Arthur nodded. Something in the terror of the place brought out his love the stronger, as he looked at her, the tears in her deep gray eyes. “I wonder that we had not heard of it,” said he; “but these places are so out of the world.”

“Poor man, I have so often wondered if we could do nothing for him,” said she. “I went there once; but he almost ordered me out of the house.”

“Hitchcock says it was some religious mania,” said Arthur.

“He never went to church when I knew him,” said Gracie. “He cared most for his sister; and I think her husband turned out ill. Poor people, does it not seem cruel they cannot be taught to live? They could be so happy here, in this lovely country, if they only knew.”

“We are happy, are we not, dear?” said Arthur.

“Yes, Arthur. It almost seems wrong—” and Gracie looked out over the hills ahead of them, where the sun was already low in the sky.

“Are we going home, now?”

“I want to stop a moment at the Kellys—that Irish family, you know.”

Instinctively, they had taken another road back, leaving the old meeting-house and the now ended homestead on the right; and as they came up on the brow of the first hill, they passed a large wooden cross, painted freshly, with a gilt circle and the mystic letters I. N. R. I. in the centre. A short distance beyond this was a square old-fashioned farm-house, with a fine old doorway, needing paint like all the other houses. But the yard was full of pigs and hens and chickens; and about the door a half-score tow-headed children were playing. These ran up to Gracie as they rode up. “Mother’s in the kitchen,” said the biggest of the girls, putting a finger in her mouth. The boys stood still, and stared at them, abashed.

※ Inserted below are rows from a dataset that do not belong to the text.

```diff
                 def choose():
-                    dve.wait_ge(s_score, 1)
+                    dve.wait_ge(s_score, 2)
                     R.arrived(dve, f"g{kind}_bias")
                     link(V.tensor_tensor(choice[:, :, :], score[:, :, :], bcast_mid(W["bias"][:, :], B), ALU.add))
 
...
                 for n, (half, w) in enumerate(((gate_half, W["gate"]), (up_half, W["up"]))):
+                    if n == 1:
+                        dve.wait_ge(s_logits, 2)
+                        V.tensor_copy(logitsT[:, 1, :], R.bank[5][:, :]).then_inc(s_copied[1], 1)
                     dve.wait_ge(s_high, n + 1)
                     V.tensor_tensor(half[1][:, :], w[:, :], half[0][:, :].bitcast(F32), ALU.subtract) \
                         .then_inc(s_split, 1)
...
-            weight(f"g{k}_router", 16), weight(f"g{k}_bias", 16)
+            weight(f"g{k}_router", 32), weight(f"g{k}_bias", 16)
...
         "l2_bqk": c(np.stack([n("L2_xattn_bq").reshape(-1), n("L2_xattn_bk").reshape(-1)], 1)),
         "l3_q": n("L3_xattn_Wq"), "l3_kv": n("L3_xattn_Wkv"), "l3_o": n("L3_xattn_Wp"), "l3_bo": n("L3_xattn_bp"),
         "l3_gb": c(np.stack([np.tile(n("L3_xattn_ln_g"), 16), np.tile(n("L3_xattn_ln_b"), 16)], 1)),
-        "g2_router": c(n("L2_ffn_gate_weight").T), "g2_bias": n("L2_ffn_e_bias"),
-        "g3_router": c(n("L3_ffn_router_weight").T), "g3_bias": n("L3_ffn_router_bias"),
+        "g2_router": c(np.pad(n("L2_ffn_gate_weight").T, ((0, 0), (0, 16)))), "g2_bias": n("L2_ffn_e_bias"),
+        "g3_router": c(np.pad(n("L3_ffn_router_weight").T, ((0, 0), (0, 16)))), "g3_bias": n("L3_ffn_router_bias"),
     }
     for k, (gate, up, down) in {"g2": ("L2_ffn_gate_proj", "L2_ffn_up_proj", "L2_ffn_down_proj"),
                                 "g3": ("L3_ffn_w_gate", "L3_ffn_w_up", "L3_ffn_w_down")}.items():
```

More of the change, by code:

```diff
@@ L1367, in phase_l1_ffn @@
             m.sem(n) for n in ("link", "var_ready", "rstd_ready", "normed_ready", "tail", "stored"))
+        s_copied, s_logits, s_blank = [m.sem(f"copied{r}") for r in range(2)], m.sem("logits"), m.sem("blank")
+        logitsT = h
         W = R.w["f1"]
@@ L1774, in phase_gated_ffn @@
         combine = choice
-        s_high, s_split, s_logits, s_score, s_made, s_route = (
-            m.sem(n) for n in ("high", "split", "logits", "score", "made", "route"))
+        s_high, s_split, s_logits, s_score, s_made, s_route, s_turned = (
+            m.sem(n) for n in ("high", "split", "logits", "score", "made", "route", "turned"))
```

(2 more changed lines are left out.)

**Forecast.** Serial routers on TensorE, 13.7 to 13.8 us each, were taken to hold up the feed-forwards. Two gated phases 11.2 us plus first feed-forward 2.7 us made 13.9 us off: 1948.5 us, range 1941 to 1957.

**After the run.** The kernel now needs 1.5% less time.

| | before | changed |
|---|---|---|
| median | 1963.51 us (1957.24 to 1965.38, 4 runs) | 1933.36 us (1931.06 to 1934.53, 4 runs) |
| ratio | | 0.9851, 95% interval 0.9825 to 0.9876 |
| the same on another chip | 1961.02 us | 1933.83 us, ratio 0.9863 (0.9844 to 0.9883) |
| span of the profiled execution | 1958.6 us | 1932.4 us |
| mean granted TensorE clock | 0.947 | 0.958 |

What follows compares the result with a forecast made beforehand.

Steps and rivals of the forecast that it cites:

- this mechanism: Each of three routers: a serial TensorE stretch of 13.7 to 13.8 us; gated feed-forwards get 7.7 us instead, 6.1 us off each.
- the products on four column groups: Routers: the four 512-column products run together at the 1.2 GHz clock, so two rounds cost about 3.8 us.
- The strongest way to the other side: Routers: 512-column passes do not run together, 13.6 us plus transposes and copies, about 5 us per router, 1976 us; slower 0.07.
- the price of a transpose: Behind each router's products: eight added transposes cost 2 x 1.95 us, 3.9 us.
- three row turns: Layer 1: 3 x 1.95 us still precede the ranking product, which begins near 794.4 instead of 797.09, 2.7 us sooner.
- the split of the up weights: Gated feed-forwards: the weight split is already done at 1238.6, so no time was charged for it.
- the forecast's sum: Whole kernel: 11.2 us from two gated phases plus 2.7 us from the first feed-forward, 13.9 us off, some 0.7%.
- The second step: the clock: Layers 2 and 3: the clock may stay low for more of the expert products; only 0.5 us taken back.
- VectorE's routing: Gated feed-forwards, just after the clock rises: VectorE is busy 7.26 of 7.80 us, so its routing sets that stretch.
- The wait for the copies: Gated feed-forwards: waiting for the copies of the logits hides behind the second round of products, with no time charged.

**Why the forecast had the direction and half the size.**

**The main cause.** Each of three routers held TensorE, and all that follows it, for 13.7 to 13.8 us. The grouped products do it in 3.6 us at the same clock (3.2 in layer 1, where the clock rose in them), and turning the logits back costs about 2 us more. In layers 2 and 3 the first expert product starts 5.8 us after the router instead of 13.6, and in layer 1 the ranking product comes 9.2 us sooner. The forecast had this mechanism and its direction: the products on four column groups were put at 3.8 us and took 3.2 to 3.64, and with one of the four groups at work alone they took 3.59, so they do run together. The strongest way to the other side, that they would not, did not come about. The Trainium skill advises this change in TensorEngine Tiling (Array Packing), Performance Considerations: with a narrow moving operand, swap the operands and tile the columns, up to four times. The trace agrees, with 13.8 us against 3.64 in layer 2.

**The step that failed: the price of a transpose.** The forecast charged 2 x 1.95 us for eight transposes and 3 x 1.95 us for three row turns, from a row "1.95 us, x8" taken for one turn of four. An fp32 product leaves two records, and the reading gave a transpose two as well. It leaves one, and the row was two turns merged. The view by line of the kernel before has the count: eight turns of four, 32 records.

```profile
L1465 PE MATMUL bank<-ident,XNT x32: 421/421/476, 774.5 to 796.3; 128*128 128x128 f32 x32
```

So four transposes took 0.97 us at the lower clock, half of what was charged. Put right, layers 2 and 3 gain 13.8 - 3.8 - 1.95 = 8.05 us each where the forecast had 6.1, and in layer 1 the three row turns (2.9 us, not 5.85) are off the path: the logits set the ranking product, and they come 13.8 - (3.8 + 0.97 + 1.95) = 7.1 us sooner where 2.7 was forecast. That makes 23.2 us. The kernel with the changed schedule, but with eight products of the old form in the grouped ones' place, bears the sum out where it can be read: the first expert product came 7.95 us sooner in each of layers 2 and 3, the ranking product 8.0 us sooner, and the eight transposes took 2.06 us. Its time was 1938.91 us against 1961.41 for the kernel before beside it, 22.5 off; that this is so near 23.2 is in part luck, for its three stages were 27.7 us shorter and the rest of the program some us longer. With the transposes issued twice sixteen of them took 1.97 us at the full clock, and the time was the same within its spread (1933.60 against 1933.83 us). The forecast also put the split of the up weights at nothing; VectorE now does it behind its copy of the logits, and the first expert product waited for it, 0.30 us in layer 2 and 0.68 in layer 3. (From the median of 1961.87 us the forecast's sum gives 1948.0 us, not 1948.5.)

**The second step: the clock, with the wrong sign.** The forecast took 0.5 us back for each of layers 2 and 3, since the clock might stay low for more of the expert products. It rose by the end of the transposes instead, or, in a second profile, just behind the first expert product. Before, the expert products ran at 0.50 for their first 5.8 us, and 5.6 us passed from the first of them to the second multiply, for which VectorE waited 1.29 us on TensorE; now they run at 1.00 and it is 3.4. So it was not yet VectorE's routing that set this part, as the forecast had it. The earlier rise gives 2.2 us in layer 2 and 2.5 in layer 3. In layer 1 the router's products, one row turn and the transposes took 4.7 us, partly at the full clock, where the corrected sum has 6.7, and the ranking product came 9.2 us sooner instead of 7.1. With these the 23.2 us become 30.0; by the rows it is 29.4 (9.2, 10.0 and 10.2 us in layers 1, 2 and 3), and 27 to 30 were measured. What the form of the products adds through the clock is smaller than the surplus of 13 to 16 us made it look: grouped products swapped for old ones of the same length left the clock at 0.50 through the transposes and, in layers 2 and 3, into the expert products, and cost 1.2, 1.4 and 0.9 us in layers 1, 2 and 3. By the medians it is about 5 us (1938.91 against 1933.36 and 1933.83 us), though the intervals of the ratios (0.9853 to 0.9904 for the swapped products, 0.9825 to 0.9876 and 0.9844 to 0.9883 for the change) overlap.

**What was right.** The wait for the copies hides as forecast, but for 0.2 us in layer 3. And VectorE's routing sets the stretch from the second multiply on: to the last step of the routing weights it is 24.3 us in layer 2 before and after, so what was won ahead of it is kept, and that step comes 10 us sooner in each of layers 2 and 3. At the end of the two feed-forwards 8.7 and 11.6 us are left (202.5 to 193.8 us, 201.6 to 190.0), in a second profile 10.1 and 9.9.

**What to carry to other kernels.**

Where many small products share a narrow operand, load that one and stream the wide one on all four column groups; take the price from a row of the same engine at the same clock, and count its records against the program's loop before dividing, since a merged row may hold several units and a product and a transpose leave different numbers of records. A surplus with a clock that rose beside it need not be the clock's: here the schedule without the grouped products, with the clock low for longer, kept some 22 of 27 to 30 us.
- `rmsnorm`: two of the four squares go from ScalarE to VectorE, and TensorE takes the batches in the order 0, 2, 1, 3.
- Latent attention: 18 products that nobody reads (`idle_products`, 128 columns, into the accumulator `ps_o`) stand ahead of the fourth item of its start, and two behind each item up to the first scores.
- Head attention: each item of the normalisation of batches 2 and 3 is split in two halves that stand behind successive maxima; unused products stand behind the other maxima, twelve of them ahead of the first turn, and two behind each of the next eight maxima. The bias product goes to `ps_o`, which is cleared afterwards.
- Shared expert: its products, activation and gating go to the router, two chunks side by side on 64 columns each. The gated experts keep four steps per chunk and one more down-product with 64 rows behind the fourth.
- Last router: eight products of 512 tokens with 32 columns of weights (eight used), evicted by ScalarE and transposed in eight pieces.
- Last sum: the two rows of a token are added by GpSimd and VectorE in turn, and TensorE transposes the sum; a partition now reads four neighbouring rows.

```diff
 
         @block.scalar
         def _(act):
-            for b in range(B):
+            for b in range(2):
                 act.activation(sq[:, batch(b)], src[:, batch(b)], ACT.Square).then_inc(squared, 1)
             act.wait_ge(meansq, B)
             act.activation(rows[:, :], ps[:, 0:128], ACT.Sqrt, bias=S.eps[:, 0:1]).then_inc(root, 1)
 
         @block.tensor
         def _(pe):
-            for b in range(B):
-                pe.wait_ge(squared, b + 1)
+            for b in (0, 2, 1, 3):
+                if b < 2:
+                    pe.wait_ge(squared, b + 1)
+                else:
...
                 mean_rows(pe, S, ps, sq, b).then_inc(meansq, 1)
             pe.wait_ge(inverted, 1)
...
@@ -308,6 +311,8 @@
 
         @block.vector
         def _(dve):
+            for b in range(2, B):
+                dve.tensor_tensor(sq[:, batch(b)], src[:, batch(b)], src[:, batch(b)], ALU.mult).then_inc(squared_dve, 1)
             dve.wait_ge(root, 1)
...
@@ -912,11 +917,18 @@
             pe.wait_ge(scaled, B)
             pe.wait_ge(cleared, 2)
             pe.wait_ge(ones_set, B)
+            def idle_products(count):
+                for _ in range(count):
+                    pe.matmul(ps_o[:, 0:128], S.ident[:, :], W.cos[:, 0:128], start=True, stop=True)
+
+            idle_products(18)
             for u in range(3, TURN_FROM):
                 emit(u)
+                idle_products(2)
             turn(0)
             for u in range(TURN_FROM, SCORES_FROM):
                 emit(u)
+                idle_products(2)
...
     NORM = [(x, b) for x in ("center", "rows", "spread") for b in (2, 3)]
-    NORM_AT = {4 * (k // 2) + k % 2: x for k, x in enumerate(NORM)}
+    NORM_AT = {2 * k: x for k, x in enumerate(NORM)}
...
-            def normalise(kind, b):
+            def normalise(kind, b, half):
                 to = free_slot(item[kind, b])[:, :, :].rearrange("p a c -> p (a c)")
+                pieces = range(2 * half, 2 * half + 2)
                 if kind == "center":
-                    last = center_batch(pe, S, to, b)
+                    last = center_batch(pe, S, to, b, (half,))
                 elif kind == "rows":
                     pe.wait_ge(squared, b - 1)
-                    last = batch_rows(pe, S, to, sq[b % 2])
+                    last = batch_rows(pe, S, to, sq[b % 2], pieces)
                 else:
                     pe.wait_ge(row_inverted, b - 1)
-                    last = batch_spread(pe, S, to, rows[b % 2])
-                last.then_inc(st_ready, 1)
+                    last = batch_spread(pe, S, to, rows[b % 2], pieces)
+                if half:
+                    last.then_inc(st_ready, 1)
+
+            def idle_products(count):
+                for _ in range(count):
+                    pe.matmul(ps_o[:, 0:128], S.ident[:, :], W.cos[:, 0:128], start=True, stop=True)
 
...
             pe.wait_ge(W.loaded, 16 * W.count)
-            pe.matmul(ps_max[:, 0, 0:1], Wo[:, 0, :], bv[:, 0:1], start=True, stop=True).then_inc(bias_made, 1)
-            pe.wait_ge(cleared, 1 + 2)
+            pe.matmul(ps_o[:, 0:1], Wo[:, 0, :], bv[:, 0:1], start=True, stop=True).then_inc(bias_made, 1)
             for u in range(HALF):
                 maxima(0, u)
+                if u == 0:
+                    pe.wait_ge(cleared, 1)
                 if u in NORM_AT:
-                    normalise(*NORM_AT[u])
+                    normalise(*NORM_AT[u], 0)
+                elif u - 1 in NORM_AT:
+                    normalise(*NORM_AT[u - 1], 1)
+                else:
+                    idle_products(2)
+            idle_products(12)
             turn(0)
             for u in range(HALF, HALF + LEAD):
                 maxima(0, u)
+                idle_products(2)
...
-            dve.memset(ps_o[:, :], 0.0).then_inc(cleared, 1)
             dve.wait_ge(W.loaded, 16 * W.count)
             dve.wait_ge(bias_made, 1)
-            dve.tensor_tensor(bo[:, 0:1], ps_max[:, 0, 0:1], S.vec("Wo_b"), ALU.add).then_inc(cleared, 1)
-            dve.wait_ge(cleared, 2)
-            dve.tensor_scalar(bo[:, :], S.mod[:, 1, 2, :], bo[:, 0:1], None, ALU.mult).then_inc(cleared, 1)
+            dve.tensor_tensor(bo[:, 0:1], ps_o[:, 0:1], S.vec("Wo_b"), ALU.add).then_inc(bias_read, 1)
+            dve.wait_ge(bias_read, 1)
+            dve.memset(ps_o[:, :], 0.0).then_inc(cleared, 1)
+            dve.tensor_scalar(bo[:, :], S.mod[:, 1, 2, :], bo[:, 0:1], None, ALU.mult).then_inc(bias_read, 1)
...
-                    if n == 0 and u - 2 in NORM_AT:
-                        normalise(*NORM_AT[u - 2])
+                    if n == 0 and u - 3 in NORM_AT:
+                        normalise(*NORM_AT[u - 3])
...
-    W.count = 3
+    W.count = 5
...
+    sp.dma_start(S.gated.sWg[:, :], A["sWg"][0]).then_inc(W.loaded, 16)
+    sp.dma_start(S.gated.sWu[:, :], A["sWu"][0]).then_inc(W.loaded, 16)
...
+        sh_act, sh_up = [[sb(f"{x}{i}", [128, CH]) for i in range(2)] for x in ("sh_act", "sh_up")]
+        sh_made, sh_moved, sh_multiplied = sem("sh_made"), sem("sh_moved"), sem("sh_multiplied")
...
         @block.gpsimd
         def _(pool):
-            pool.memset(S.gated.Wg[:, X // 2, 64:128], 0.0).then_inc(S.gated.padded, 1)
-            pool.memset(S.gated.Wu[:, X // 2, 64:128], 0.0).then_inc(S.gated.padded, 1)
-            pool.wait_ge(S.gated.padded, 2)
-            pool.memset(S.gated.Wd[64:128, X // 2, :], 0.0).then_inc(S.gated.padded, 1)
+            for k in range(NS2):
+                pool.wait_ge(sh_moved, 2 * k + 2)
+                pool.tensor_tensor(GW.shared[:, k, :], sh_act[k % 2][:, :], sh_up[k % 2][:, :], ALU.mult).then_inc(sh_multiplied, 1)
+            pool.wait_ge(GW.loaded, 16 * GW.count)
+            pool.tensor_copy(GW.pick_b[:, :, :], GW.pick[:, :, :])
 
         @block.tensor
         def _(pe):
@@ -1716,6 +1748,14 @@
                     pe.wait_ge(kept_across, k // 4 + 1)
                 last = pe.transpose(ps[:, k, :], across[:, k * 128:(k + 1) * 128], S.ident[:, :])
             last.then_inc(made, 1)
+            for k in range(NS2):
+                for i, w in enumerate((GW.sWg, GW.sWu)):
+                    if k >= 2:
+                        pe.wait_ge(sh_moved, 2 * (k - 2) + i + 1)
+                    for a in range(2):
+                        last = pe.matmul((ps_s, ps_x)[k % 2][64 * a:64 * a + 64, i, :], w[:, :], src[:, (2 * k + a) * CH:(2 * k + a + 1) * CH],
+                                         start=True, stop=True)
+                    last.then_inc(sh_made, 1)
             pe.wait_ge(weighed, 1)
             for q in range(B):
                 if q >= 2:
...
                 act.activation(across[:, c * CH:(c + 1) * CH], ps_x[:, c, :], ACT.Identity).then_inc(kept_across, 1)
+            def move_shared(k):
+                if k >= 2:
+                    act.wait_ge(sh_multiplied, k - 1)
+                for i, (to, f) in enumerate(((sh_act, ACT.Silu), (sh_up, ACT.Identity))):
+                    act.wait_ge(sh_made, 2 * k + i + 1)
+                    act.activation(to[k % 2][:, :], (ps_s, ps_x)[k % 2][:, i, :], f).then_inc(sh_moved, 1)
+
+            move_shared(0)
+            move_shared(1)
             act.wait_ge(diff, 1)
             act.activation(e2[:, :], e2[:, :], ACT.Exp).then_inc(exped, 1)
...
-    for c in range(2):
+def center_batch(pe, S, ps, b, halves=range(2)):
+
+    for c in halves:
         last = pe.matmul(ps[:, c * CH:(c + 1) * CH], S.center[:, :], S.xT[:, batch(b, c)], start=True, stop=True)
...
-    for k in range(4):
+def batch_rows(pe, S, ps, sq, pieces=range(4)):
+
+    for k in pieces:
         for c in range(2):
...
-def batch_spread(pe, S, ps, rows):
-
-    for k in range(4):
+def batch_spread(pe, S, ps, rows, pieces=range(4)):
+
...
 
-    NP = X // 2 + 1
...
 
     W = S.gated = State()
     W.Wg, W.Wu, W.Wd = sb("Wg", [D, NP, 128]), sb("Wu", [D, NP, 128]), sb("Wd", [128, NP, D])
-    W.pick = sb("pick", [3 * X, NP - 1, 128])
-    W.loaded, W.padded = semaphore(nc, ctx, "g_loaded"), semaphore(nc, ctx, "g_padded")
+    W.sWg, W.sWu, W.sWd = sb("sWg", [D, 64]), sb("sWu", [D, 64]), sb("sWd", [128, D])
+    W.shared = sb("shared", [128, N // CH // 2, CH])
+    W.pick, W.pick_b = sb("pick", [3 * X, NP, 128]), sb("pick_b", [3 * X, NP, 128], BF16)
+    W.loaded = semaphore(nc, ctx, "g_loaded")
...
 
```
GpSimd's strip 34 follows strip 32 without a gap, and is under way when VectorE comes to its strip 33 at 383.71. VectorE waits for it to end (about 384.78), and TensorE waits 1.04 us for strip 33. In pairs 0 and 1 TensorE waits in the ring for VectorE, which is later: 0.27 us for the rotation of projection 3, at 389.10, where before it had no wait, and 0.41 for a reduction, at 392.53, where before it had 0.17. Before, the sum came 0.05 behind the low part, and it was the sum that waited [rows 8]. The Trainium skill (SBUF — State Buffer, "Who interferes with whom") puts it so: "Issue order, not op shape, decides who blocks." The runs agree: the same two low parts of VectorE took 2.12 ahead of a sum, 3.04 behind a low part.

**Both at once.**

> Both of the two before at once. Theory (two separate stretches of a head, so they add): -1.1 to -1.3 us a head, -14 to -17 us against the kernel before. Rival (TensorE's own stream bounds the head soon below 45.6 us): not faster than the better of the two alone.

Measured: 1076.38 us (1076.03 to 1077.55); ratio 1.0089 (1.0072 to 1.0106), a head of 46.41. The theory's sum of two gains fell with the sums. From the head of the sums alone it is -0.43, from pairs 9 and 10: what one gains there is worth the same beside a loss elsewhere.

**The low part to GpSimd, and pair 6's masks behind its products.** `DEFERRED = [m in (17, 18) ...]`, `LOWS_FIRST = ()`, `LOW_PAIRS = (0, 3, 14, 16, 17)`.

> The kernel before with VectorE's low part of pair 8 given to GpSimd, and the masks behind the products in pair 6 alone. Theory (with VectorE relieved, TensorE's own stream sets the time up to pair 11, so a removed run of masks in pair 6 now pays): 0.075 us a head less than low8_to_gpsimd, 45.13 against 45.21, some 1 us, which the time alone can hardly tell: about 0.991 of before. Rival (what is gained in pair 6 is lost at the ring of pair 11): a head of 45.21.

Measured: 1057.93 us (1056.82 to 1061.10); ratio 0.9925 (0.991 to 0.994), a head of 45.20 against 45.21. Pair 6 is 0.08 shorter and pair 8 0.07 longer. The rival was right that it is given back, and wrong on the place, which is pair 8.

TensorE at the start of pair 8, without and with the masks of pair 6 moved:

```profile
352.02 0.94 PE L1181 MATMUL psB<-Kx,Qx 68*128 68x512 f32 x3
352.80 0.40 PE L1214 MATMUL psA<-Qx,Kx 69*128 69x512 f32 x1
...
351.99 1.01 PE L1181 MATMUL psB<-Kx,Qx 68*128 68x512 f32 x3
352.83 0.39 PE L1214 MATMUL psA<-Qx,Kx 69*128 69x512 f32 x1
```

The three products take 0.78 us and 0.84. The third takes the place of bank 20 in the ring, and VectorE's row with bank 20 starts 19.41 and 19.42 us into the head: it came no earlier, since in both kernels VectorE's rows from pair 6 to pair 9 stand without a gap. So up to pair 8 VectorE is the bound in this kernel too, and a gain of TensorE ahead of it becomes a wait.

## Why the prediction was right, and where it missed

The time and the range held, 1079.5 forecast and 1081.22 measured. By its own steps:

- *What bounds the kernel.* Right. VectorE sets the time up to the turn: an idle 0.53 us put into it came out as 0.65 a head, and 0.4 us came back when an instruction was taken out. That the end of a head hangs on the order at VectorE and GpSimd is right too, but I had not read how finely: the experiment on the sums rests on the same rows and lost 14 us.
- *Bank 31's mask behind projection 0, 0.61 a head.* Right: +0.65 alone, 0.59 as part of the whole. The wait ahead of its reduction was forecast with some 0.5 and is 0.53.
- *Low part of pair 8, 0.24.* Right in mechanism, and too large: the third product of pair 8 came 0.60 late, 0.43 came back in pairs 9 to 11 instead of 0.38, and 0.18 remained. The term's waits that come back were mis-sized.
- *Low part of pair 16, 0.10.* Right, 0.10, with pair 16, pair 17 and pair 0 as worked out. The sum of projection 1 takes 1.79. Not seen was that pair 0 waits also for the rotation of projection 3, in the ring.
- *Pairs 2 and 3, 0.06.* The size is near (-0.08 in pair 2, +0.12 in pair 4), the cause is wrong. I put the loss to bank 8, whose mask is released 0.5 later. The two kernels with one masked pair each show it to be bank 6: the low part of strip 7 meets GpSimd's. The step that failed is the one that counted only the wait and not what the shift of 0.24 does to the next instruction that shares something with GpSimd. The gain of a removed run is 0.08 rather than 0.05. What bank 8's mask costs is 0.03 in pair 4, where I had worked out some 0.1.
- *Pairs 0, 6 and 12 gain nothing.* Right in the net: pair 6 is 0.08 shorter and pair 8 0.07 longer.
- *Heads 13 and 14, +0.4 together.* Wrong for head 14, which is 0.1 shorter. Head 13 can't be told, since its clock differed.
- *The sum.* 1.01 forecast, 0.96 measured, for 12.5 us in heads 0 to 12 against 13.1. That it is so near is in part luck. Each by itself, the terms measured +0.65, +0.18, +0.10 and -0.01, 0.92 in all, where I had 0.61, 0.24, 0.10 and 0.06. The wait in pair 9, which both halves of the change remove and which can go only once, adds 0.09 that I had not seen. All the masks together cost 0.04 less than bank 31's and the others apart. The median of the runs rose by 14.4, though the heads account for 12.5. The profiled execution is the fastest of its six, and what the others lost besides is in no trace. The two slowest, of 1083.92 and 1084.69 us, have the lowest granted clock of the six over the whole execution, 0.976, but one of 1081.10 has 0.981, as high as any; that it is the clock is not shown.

Gracie went in; and Arthur stood and looked about him. The fields were already stubble; but lit up with yellow piles of squashes; a noise of cattle came from the rambling old stable; and behind the house was a low peat-meadow, fresh-ditched and being drained. The healthy Irish stock had grown luxuriantly, where the older line was dying out. Gracie came out, smiling. “She is a nice old body, Mrs. Kelly,” said she. “And now, for home!” and they put their horses at the gallop, and were soon up on the bare downs again. And Arthur, like a man, began to plead his suit once more.